▶ **What to work on**
Pull each line with the string "cols" from the entries.

(Records excerpted from a collection)
┌──

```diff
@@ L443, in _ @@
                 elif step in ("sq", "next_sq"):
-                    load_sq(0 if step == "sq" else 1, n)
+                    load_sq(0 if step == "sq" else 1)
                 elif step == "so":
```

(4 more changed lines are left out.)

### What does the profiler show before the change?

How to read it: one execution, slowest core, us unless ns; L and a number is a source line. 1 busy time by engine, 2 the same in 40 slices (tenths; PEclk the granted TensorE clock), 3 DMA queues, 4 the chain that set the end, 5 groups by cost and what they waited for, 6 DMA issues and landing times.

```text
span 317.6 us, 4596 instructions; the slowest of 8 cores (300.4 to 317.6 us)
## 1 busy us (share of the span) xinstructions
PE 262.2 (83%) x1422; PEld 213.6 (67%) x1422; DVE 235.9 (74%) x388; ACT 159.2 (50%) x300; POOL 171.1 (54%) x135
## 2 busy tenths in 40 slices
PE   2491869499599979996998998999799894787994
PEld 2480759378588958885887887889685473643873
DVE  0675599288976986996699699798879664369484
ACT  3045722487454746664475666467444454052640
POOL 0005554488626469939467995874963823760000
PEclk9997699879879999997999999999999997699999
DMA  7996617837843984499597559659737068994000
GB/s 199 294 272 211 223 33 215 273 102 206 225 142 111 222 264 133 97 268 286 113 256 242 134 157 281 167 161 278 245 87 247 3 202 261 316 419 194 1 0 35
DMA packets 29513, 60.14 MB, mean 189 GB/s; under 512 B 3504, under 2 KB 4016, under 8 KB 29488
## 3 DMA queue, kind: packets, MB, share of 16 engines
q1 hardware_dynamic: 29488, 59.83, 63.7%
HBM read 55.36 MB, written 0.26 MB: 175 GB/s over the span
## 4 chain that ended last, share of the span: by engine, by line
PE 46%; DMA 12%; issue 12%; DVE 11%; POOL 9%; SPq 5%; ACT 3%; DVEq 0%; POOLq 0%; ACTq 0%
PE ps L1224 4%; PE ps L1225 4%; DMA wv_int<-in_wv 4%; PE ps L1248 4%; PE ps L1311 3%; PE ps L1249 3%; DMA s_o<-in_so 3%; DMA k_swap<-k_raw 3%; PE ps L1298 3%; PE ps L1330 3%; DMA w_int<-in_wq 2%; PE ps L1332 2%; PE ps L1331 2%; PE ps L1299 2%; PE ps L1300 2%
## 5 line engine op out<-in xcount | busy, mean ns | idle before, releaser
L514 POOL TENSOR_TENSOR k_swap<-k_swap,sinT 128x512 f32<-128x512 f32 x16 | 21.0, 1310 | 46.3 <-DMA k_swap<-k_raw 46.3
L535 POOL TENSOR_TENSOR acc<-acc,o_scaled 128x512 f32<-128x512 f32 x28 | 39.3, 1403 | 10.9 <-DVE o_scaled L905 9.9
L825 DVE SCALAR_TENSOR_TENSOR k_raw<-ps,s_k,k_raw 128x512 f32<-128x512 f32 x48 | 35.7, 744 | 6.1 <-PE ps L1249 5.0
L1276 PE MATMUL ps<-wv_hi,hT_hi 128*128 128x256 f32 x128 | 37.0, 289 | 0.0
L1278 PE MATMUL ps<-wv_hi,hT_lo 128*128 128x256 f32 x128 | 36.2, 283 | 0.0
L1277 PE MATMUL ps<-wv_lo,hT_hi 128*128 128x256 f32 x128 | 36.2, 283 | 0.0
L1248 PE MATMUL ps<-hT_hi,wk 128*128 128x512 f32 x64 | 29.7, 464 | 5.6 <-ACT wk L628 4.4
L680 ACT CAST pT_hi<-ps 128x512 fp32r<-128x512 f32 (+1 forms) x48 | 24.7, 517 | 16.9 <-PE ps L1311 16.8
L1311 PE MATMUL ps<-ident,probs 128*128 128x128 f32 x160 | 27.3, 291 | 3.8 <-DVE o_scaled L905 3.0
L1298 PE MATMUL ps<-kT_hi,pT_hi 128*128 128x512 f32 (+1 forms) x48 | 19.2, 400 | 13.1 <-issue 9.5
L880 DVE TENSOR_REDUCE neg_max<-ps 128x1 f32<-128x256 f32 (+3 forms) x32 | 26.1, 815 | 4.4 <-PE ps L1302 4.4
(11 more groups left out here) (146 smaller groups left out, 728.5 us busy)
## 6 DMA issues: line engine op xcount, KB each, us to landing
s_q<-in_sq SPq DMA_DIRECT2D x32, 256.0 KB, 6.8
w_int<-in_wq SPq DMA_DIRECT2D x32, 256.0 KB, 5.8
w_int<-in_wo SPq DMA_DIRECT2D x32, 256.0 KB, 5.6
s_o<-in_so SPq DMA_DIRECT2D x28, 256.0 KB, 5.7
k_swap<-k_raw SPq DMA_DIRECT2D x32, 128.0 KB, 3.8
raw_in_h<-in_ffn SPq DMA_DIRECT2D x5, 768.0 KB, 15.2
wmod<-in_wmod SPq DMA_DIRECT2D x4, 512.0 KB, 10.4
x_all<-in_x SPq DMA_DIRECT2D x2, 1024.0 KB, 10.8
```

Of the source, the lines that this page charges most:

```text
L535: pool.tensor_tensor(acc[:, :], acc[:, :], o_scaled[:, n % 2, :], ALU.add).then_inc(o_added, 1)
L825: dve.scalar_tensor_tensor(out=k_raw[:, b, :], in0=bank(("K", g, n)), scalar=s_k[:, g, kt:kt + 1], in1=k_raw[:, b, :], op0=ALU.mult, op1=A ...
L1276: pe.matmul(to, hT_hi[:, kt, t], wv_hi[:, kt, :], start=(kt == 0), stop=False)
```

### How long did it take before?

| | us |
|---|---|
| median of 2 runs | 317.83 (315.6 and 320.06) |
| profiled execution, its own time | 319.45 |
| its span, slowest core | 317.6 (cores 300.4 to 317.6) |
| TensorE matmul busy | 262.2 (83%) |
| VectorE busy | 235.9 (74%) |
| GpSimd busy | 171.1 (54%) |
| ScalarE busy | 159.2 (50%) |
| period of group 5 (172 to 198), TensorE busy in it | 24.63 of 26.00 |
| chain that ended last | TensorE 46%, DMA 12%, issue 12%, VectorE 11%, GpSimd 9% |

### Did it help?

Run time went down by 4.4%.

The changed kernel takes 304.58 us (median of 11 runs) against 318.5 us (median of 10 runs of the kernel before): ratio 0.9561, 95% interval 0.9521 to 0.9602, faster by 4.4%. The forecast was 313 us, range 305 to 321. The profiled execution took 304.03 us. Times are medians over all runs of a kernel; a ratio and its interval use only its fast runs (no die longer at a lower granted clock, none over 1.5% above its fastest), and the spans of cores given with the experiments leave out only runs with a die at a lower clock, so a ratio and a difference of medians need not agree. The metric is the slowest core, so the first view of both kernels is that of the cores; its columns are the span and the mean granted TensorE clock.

└──
┌──

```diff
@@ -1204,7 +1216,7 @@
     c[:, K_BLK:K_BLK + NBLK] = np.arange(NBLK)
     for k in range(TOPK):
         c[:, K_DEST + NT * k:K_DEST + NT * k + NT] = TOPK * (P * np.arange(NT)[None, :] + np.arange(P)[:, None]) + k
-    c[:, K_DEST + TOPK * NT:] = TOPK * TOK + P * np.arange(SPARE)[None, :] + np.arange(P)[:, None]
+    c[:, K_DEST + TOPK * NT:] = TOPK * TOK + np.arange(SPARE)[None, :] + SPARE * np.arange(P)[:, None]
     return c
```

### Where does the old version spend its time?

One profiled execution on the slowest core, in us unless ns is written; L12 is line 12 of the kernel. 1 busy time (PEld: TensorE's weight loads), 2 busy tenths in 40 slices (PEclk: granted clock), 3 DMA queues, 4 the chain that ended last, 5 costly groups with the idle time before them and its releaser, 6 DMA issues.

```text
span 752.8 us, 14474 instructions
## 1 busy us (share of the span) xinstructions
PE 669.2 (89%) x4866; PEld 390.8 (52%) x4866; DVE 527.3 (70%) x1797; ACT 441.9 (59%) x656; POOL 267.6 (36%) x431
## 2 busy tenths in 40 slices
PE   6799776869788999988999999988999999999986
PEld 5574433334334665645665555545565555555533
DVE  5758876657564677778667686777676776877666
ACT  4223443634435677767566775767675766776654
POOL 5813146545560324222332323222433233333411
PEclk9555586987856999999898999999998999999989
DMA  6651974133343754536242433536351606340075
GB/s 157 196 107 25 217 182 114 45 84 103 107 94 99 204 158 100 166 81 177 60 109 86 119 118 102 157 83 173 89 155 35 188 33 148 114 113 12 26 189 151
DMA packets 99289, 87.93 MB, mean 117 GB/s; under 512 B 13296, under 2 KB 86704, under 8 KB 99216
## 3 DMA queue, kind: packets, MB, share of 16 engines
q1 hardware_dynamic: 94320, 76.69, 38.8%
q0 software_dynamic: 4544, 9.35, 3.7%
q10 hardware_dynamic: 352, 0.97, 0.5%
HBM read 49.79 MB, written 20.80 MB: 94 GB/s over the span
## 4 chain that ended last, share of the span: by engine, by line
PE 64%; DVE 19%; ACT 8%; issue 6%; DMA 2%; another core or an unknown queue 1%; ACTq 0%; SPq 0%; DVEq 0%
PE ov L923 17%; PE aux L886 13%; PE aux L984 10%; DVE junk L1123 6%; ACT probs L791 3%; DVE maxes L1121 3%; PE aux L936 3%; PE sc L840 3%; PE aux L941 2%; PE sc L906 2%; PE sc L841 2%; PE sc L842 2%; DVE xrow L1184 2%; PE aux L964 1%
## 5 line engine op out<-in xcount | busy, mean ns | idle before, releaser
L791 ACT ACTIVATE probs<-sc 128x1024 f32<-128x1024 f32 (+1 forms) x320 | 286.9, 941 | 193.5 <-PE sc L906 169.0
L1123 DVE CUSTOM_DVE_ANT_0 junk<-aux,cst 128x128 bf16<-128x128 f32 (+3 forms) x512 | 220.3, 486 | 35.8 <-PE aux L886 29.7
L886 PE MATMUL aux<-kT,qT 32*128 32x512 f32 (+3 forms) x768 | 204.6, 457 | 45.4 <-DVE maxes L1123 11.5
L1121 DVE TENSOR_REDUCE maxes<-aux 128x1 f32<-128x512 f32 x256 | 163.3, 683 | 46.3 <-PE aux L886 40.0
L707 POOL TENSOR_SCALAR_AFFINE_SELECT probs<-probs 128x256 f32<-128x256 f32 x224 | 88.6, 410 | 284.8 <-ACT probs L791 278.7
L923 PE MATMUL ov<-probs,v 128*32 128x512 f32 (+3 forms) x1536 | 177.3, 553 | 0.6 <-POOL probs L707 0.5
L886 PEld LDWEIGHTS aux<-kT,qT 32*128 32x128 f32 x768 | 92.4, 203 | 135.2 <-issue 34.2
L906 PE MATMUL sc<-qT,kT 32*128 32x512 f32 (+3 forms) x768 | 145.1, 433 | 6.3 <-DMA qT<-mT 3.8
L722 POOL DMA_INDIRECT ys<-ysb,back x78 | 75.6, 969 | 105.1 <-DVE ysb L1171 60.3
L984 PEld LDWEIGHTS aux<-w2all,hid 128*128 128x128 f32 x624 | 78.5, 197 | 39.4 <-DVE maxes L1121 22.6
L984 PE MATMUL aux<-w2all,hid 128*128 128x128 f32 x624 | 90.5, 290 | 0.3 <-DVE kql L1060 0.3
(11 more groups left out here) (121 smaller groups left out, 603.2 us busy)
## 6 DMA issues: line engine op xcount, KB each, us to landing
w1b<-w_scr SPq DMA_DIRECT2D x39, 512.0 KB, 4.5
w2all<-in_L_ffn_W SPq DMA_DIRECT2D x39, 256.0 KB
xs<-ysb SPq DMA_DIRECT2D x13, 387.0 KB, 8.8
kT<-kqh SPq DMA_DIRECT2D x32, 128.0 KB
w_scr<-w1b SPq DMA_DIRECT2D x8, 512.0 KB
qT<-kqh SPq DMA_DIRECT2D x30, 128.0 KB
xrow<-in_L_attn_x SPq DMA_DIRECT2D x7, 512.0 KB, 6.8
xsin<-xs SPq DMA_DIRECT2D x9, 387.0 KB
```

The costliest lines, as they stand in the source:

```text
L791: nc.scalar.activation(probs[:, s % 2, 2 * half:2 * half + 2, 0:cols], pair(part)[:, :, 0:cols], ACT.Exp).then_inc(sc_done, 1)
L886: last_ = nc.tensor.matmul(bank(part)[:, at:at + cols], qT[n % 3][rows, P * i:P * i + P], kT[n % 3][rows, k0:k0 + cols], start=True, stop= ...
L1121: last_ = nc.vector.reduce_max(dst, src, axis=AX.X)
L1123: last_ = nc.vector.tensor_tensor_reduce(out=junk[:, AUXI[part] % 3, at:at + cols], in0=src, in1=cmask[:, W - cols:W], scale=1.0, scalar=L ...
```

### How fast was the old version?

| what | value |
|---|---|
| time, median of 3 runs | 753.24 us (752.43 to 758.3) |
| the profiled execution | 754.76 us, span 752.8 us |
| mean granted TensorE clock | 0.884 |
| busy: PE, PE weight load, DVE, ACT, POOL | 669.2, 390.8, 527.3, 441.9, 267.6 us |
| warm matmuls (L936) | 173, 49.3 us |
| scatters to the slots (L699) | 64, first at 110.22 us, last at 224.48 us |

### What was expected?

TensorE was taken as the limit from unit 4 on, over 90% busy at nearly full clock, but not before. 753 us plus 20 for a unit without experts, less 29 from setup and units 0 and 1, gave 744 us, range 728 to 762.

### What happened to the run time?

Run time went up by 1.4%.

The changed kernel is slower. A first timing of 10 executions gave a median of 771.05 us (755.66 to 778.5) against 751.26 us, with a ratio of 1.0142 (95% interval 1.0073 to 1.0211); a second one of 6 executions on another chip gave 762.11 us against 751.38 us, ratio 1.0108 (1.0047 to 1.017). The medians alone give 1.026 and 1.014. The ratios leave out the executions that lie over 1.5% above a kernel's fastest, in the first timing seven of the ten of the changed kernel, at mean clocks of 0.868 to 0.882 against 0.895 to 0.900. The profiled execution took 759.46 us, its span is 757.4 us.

└──

▶ **Your response**
L791: nc.scalar.activation(probs[:, s % 2, 2 * half:2 * half + 2, 0:cols], pair(part)[:, :, 0:cols], ACT.Exp).then_inc(sc_done, 1)
L886: last_ = nc.tensor.matmul(bank(part)[:, at:at + cols], qT[n % 3][rows, P * i:P * i + P], kT[n % 3][rows, k0:k0 + cols], start=True, stop= ...
L1123: last_ = nc.vector.tensor_tensor_reduce(out=junk[:, AUXI[part] % 3, at:at + cols], in0=src, in1=cmask[:, W - cols:W], scale=1.0, scalar=L ...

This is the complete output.